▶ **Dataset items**

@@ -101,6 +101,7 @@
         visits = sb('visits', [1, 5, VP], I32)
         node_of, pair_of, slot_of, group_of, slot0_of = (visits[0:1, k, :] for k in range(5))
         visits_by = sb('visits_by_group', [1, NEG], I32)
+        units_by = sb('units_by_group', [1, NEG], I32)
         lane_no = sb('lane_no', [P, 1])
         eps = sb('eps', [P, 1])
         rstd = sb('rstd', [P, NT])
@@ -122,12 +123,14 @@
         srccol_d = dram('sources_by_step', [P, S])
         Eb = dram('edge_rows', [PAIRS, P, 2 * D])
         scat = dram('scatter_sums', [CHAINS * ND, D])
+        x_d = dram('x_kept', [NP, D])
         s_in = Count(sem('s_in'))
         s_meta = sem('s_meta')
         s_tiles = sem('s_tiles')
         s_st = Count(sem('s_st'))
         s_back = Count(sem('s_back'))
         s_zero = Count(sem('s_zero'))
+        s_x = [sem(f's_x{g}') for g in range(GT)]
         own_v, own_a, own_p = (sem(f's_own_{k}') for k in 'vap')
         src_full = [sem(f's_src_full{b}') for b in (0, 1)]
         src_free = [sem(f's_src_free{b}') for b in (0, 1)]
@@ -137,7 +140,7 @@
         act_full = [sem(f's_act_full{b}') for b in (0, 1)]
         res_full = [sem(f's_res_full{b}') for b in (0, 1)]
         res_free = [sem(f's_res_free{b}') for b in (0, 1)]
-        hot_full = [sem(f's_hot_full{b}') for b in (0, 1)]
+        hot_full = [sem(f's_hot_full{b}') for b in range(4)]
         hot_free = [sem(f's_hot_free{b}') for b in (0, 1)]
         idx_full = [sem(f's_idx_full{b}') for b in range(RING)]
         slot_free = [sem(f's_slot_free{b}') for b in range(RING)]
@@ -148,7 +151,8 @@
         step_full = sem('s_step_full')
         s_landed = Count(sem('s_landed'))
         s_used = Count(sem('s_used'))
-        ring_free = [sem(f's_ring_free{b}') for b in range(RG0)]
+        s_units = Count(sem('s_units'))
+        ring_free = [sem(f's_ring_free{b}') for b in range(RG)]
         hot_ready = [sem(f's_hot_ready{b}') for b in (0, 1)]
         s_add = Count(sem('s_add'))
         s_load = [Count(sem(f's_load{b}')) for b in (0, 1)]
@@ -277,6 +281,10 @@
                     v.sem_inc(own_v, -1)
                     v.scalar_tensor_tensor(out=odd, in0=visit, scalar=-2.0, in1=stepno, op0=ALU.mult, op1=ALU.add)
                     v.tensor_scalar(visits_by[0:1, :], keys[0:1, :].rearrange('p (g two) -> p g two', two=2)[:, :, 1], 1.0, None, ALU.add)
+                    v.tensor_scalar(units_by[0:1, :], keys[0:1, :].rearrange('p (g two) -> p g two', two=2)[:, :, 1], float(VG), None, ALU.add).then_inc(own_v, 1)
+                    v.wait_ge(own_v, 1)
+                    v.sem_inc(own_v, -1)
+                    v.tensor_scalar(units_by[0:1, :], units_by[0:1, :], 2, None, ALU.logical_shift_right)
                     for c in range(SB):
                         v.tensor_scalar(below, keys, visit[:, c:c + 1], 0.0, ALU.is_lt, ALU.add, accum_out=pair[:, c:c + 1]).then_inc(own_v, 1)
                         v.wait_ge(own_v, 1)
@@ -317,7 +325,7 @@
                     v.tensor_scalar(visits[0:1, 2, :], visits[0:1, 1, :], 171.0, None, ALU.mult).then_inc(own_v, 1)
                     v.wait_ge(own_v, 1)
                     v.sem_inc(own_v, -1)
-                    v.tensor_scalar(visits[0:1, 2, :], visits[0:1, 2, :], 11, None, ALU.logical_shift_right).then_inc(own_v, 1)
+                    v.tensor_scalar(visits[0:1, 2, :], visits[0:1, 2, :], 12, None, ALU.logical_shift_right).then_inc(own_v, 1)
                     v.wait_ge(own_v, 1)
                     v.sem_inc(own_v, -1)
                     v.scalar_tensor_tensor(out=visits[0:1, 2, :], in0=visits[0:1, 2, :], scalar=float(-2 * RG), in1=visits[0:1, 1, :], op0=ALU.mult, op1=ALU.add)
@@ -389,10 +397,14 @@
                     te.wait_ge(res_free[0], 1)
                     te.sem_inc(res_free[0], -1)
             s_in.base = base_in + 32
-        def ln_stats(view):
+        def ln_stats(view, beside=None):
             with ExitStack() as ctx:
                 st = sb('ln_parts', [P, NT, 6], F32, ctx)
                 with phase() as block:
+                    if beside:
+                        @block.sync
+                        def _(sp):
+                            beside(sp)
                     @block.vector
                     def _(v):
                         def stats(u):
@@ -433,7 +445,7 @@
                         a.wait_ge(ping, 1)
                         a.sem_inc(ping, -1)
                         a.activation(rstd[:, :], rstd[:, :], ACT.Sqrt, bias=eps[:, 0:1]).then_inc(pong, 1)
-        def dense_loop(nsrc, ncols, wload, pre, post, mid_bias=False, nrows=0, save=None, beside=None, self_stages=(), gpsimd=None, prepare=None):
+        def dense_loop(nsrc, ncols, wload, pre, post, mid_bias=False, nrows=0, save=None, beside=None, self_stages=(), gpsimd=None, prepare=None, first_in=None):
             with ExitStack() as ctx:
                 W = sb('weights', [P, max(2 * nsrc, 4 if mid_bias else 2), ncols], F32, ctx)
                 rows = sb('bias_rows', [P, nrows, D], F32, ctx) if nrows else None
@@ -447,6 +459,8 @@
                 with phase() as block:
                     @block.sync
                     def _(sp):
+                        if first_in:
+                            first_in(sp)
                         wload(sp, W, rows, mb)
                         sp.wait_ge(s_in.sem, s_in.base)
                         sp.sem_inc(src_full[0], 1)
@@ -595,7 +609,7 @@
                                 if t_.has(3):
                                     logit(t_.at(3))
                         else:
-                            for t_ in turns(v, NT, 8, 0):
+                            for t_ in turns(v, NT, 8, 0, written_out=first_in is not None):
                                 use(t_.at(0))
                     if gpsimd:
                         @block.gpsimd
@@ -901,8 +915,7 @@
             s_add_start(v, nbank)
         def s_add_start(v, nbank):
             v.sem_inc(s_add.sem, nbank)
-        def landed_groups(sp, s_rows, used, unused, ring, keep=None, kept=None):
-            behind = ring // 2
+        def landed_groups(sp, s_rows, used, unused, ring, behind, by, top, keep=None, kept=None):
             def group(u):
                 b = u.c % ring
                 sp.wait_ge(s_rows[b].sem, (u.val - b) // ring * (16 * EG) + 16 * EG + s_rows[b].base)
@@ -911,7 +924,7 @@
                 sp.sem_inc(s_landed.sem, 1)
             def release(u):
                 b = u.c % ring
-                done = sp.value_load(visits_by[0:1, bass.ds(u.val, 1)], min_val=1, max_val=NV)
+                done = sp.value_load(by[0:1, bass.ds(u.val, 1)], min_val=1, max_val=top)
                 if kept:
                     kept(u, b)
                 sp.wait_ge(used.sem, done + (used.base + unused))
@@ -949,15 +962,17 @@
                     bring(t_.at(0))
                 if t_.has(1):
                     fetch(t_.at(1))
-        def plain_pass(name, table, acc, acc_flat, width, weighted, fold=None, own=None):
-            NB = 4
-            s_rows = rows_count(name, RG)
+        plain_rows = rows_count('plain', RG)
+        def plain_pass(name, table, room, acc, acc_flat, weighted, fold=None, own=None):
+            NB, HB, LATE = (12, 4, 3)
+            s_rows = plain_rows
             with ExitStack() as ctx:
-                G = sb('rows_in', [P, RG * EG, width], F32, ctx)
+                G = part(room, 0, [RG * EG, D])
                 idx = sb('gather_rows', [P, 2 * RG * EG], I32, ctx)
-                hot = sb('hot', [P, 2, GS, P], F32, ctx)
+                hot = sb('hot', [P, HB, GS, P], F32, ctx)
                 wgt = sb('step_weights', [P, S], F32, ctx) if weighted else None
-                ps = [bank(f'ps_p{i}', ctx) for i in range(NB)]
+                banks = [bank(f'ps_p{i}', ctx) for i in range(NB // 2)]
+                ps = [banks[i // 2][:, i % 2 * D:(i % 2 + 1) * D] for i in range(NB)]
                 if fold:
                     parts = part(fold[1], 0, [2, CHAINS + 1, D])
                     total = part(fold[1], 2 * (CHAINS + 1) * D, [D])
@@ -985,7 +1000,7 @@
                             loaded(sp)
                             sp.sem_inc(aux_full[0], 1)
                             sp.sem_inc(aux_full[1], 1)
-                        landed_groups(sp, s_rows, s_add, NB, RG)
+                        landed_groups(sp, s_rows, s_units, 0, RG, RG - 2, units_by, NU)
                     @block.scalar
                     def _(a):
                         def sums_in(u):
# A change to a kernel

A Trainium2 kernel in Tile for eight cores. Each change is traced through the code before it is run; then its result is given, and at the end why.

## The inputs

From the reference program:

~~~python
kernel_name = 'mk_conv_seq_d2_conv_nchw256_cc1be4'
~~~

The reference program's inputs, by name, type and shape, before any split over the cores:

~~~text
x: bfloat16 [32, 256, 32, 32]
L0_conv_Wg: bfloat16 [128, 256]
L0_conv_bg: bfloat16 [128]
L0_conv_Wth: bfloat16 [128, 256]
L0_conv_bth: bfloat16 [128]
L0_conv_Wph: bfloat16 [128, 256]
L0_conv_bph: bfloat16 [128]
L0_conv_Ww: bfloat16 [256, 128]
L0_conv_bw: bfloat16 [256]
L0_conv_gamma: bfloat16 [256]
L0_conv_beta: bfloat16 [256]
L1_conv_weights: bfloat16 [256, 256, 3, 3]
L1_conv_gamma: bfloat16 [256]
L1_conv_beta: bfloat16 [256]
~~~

▶ **Your instructions**
Above are some records; copy exactly the lines from the one with "use(t_.at(0))" through the one with "-911,7 +924,7 @@", both included, and no others.

▶ **Written solution**
                                 use(t_.at(0))
                     if gpsimd:
                         @block.gpsimd
@@ -901,8 +915,7 @@
             s_add_start(v, nbank)
         def s_add_start(v, nbank):
             v.sem_inc(s_add.sem, nbank)
-        def landed_groups(sp, s_rows, used, unused, ring, keep=None, kept=None):
-            behind = ring // 2
+        def landed_groups(sp, s_rows, used, unused, ring, behind, by, top, keep=None, kept=None):
             def group(u):
                 b = u.c % ring
                 sp.wait_ge(s_rows[b].sem, (u.val - b) // ring * (16 * EG) + 16 * EG + s_rows[b].base)
@@ -911,7 +924,7 @@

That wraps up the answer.